Kolej regionalna w bezpośredniej konkurencji z transportem drogowym stoi w Polsce z ww. względów na przegranej z góry pozycji. Za przejazd autobusem po drogach publicznych przedsiębiorca nie płaci żadnej opłaty kilometrowej (wyłaczając autostrady płatne). Z rozważań tych nie można wyłączyć kosztu uzyskania i przedłużenia licencji (w przypadku transportu kolejowego jest to kosztowna i żmudna procedura), ubezpieczeń, a także akcyzy i podatku drogowego (!) zawartego w paliwie, które musimy ponieść niezależnie od tego, czy chcemy wozić pasażerów autobusem po drogach, czy spalinowym pociągiem po torach. Wysokie stawki za dostęp do infrastruktury opłaca w województwie śląskim (a w każdym razie - stara się to czynić) zatem jedynie "bezkonkurencyjny" przewoźnik PKP PR.

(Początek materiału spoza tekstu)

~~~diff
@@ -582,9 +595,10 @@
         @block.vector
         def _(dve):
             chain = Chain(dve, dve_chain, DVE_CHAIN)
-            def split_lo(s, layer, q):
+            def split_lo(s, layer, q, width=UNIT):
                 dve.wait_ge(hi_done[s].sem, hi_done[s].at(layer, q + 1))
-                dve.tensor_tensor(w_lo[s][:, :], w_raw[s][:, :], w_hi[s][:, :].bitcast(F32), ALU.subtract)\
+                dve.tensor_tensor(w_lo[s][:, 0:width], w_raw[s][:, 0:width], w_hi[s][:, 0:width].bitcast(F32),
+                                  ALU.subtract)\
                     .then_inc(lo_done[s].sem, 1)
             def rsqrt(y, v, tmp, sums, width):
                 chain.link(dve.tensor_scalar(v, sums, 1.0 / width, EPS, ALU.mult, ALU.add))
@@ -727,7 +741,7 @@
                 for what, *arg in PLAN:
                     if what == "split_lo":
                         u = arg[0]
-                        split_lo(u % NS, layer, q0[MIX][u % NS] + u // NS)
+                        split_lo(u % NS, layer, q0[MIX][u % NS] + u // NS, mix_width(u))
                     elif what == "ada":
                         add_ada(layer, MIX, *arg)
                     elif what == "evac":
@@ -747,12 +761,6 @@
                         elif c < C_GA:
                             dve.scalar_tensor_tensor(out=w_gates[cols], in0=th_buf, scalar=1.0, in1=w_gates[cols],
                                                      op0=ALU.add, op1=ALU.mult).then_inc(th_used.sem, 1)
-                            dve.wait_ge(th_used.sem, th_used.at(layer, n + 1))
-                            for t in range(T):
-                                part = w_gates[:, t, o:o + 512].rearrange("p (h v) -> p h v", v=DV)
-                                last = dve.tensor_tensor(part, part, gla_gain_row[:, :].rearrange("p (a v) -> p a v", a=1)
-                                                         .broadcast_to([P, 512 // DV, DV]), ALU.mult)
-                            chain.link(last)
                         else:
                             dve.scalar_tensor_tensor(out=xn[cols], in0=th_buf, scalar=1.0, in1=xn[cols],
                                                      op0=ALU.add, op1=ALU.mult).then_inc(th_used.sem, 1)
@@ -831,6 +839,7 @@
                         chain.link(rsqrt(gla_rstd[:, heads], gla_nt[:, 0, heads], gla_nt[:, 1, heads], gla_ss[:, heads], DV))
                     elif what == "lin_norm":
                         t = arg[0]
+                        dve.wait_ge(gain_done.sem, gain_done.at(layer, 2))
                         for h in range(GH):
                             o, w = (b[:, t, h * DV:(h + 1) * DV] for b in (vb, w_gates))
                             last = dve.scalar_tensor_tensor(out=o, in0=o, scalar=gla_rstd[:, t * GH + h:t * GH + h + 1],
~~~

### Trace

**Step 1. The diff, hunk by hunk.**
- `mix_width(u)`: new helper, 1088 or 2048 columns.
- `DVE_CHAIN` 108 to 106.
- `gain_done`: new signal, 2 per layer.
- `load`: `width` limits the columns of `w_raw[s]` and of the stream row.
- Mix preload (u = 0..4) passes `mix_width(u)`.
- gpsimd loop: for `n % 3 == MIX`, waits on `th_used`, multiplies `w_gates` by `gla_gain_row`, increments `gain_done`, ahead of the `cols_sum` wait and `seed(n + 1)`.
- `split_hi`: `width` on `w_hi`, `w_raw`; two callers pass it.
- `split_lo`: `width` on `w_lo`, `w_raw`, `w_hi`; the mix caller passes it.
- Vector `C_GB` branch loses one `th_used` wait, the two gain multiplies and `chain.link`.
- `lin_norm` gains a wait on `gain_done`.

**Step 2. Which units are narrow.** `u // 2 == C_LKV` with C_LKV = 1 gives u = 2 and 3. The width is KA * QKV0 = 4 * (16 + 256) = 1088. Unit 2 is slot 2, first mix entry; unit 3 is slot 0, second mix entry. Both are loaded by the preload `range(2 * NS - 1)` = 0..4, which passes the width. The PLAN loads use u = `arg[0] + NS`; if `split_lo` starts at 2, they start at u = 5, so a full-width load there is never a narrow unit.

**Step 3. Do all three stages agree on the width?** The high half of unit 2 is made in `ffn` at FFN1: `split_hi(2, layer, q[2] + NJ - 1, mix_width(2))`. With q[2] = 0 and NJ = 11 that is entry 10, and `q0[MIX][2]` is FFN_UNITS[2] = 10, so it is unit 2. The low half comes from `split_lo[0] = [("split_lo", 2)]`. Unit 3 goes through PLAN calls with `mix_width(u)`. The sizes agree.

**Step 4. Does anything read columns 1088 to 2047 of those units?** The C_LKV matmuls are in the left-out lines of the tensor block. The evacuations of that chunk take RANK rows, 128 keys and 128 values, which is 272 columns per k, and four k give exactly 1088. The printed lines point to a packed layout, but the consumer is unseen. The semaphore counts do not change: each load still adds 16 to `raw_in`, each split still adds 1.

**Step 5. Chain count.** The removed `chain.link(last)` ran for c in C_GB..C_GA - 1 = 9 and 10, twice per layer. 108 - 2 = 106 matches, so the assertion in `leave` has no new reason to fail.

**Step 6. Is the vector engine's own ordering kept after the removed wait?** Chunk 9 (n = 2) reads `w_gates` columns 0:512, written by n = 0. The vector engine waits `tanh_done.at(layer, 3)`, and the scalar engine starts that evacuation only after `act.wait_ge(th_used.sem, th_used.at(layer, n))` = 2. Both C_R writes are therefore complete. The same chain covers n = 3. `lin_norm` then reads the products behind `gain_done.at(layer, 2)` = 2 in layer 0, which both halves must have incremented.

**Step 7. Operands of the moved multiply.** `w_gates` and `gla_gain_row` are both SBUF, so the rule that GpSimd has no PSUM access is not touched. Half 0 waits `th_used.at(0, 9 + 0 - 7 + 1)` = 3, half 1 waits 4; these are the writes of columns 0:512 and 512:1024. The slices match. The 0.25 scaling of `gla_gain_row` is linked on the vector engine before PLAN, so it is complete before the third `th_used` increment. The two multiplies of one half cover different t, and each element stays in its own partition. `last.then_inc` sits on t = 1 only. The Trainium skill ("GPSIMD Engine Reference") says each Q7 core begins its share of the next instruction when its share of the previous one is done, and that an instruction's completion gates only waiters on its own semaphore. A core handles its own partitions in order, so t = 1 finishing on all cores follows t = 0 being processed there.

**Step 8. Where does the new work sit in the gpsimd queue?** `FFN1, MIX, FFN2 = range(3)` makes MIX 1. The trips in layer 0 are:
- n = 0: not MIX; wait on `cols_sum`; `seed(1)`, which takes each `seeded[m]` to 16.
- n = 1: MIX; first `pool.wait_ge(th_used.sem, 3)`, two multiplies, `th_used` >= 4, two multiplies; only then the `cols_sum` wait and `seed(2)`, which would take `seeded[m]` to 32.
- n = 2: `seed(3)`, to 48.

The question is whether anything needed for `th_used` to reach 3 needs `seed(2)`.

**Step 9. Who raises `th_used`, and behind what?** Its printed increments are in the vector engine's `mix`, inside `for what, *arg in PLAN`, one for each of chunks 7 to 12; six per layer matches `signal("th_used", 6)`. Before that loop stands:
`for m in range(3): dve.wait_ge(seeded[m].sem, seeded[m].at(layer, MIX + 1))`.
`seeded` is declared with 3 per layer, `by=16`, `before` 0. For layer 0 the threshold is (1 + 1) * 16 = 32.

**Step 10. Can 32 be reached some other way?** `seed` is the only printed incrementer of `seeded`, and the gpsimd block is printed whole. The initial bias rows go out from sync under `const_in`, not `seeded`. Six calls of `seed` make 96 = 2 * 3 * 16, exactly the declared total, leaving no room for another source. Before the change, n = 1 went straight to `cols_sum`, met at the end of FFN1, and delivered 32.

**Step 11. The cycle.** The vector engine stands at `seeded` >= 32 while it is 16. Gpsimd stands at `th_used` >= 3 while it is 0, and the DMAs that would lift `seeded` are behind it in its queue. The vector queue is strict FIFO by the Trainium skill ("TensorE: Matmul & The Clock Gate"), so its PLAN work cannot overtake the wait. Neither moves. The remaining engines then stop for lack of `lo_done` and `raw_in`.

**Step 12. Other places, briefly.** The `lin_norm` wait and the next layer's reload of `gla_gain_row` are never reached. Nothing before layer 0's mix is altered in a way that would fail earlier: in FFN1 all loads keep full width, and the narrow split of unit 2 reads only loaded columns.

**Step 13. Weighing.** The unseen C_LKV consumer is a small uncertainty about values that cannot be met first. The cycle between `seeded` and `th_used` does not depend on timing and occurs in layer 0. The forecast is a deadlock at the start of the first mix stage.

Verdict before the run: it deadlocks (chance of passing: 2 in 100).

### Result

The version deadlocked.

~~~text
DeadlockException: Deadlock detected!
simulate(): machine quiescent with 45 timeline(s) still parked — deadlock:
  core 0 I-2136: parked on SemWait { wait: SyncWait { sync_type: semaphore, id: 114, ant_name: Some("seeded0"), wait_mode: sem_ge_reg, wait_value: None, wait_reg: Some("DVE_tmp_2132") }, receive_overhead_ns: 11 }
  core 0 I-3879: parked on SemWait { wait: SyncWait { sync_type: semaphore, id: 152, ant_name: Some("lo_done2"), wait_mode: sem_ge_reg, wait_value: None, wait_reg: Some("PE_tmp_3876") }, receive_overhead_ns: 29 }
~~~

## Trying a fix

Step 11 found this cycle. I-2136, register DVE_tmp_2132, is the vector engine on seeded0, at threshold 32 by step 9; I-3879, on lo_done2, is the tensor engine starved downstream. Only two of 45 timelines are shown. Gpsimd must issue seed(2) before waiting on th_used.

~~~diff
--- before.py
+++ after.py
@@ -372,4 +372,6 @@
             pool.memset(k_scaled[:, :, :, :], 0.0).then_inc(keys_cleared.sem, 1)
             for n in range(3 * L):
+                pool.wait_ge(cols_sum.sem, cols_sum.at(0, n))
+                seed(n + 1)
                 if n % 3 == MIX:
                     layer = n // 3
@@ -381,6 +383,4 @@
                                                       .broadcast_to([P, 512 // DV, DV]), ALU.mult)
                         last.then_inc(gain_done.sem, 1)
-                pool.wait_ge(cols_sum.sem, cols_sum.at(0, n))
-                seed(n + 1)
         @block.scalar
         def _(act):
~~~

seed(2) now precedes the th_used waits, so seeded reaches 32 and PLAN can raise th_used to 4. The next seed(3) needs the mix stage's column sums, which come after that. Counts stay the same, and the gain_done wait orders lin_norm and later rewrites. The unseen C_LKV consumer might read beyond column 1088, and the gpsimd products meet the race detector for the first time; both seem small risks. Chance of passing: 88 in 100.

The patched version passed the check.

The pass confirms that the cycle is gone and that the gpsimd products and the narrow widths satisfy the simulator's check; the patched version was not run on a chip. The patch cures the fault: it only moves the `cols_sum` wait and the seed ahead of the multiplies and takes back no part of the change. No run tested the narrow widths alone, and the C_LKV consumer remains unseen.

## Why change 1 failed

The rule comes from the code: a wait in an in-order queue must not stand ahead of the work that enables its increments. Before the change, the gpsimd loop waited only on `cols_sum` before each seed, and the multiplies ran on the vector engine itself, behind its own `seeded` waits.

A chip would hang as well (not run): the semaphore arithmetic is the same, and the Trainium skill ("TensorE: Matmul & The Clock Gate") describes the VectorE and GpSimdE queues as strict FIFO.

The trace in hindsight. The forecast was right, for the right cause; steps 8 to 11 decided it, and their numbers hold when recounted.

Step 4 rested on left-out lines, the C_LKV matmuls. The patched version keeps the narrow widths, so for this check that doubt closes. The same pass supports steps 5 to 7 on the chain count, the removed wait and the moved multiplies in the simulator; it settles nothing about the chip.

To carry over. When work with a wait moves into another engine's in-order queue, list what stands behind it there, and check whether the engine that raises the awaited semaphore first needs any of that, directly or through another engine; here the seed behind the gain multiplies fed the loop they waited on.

Czy i kiedy doczekamy konkurencji w sektorze kolejowych przewozów regionalnych na Górnym Śląsku, nie wiadomo. Konkurencja powstała dla PKP PR jak dotychczas jedynie na Pomorzu (PKP SKM, spółka z grupy PKP) i Mazowszu (Koleje Mazowieckie i SKM Warszawa) - w pierwszym przypadku jest to konkurencja między spółkami holdingu PKP, w drugim: spółka z udziałem samorządu województwa i PKP (KM) oraz spółka komunalna (SKM Warszawa). Trudno dziś jeszcze powiedzieć, na ile pasażerowie zyskali na konkurencji w tych regionach, w każdym razie z pewnością nie stracili w porównaniu z województwami "skazanymi" na monopol PKP.

W sytuacji trwania kolejowego monopolu najmniej do powiedzenia ma pasażer, którego zadowolenie jest miarą jakości przewozów regionalnych. Jak jego zdaniem powinny wyglądać współczesne koleje regionalne Śląska? Dobre wrażenie robi wzór Czech, a jeszcze lepsze - Niemiec: koleje regionalne kursują tam często i rytmicznie, skomunikowane z transportem miejskim, przy podmiejskich stacjach istnieją bezpieczne i tanie parkingi dla samochodów w systemie "Park&Ride" oraz wypożyczalnie rowerów (na dużych dworcach także samochodów). Taryfa ujednolicona jest na obszarach aglomeracji czy konurbacji miejskich z taryfą lokalnych związków komunikacyjnych. Pasażerów przyciąga szereg udogodnień takich jak atrakcyjne cenowo bilety strefowo-czasowe, dzienne, rodzinne, turystyczne, a nade wszystko grupowe bilety regionalne pozwalające podróżować 5 osobom na terenie całego kraju związkowego (odpowiednik polskiego województwa) przez cały dzień kolejami i środkami miejskiego transportu publicznego. W weekendy podobny bilet obejmuje pociągi regionalne na terenie całego kraju.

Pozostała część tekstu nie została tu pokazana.